Exploration for buried pegmatites presents a challenge, mainly caused by weak geophysical signals due to commonly low petrophysical contrasts between pegmatites and wall rocks. However, dedicated petrophysical studies and a better genetic, structural, and lithologic understanding of pegmatites motivate reassessment of the geophysical methods pool and open the door for refined pegmatite exploration workflows. The EU Horizon 2020 GREENPEG project developed a toolset for this purpose, including a comprehensive petrophysical database for European pegmatites, that is both cost-effective and promotes sustainable exploration, while combining geophysical and geochemical exploration methods.
The Jennyhaugen quarry close to Drag, Northern Norway, hosts N(iobium)-Y(ttrium)-F(lourine) pegmatites and served as one of the field labs for the development of the exploration toolset.
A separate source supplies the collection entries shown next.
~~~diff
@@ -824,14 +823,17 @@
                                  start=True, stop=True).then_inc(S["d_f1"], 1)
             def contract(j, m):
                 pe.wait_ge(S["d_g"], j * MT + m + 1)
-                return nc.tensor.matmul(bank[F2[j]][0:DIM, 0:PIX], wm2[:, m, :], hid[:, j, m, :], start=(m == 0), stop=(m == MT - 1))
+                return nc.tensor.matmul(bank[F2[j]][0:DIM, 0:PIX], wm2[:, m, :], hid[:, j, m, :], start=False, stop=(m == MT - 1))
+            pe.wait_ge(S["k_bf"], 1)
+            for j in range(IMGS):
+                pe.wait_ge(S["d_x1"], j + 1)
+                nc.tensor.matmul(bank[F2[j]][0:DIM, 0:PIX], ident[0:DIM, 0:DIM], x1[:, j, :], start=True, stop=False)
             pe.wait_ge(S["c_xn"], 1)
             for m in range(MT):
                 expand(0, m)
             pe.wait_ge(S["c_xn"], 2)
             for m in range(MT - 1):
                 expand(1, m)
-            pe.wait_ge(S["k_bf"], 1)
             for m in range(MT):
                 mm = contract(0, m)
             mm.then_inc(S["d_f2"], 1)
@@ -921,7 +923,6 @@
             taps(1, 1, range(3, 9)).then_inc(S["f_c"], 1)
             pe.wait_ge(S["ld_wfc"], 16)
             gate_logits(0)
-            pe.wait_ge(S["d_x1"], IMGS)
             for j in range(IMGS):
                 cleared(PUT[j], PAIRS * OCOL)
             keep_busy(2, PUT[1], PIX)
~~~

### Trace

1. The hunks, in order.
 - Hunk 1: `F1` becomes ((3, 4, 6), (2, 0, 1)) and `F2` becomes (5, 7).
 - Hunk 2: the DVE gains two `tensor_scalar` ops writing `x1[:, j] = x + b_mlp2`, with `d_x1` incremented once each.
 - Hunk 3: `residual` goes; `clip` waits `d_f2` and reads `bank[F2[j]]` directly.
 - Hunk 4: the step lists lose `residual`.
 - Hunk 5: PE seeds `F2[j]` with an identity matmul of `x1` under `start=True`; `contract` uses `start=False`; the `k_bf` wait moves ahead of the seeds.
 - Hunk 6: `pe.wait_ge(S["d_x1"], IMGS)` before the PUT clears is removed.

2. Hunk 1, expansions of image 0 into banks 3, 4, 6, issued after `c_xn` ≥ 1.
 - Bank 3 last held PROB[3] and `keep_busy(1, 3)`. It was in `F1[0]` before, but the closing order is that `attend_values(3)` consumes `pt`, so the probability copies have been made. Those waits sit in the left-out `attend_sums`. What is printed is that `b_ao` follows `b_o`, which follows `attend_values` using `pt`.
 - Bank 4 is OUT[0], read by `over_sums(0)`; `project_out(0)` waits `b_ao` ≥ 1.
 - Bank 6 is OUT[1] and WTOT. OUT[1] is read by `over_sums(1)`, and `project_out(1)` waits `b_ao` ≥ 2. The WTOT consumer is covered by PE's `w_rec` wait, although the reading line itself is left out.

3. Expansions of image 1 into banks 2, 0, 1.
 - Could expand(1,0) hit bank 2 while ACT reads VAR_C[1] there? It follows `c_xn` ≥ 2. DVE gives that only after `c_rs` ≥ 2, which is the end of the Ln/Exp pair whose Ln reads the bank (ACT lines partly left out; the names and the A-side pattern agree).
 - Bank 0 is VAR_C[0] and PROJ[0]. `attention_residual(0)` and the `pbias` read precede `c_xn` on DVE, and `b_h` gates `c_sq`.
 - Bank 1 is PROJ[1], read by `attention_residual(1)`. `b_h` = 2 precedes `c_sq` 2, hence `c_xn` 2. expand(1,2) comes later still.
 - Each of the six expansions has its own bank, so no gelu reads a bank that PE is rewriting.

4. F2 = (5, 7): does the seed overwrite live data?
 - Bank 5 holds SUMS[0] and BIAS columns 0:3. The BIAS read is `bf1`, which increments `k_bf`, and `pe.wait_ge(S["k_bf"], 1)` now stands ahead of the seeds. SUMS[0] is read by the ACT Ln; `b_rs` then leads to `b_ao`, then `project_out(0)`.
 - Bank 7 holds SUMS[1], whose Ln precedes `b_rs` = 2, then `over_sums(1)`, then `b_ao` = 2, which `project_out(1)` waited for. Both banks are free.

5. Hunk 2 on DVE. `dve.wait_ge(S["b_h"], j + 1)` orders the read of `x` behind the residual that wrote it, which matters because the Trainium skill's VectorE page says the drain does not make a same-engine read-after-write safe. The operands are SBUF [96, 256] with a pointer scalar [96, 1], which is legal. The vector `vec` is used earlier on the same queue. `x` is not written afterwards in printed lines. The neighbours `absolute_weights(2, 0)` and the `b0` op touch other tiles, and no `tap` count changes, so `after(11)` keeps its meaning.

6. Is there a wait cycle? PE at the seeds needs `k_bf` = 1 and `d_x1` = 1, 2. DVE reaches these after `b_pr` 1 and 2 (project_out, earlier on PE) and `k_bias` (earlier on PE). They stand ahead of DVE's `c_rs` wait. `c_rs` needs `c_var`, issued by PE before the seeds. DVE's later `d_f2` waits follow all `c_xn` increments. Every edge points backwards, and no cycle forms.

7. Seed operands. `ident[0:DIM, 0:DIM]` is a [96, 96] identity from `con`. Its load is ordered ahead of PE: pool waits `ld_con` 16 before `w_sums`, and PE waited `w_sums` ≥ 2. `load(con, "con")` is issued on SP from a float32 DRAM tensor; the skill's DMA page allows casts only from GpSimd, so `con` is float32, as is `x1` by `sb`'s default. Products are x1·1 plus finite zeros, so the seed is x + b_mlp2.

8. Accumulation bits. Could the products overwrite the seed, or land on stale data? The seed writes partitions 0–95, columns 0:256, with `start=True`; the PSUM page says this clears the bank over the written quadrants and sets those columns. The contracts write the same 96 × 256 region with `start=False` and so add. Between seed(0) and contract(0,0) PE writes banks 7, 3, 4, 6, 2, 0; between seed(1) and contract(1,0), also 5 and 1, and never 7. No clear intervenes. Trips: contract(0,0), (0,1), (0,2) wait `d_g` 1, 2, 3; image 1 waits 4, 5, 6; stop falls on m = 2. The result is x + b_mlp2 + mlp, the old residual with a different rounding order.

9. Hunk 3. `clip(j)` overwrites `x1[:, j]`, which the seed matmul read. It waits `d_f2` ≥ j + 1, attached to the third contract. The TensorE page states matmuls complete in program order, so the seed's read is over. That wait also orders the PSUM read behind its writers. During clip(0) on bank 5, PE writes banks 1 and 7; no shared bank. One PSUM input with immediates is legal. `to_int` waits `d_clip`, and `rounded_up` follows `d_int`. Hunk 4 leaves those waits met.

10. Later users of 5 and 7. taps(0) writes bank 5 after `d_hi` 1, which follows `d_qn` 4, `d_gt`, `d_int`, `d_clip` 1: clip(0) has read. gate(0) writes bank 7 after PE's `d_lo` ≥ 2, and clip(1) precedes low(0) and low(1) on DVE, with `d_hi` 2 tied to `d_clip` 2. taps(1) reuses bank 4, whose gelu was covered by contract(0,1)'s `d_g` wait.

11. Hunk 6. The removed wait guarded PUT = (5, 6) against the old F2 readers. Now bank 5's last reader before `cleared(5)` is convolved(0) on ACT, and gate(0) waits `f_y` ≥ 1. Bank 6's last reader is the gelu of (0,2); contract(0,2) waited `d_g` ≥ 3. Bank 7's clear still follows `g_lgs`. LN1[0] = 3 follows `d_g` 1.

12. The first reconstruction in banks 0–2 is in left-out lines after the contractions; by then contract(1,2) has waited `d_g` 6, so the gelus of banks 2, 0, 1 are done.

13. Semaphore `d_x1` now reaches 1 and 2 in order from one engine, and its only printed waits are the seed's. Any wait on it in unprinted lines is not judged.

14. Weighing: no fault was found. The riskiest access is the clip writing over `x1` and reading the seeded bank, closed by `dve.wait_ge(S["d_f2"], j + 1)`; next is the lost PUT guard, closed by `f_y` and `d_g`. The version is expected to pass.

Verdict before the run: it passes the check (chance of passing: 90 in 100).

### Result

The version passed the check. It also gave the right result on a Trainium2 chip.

We present here insights gained during comprehensive field tests for method selection and combinations, while we focus on the geophysical exploration tools.
NYF pegmatites often have a geochemical halo enriched in the radioelements thorium, uranium and potassium, highlighting gamma-ray spectrometry as a successful tool to be used in areas with no or little soil cover. When targeting hidden pegmatites, depth penetrating methods like ground penetrating radar and electrical resistivity tomography, in combination with legacy drill core lithology, ground magnetics, gravity and innovative piezoelectric sensing proved in part very successful. The combination of the individual methods closes interpretation gaps and besides identifying buried pegmatites, we also improved understanding of the settings and geometries of pegmatites.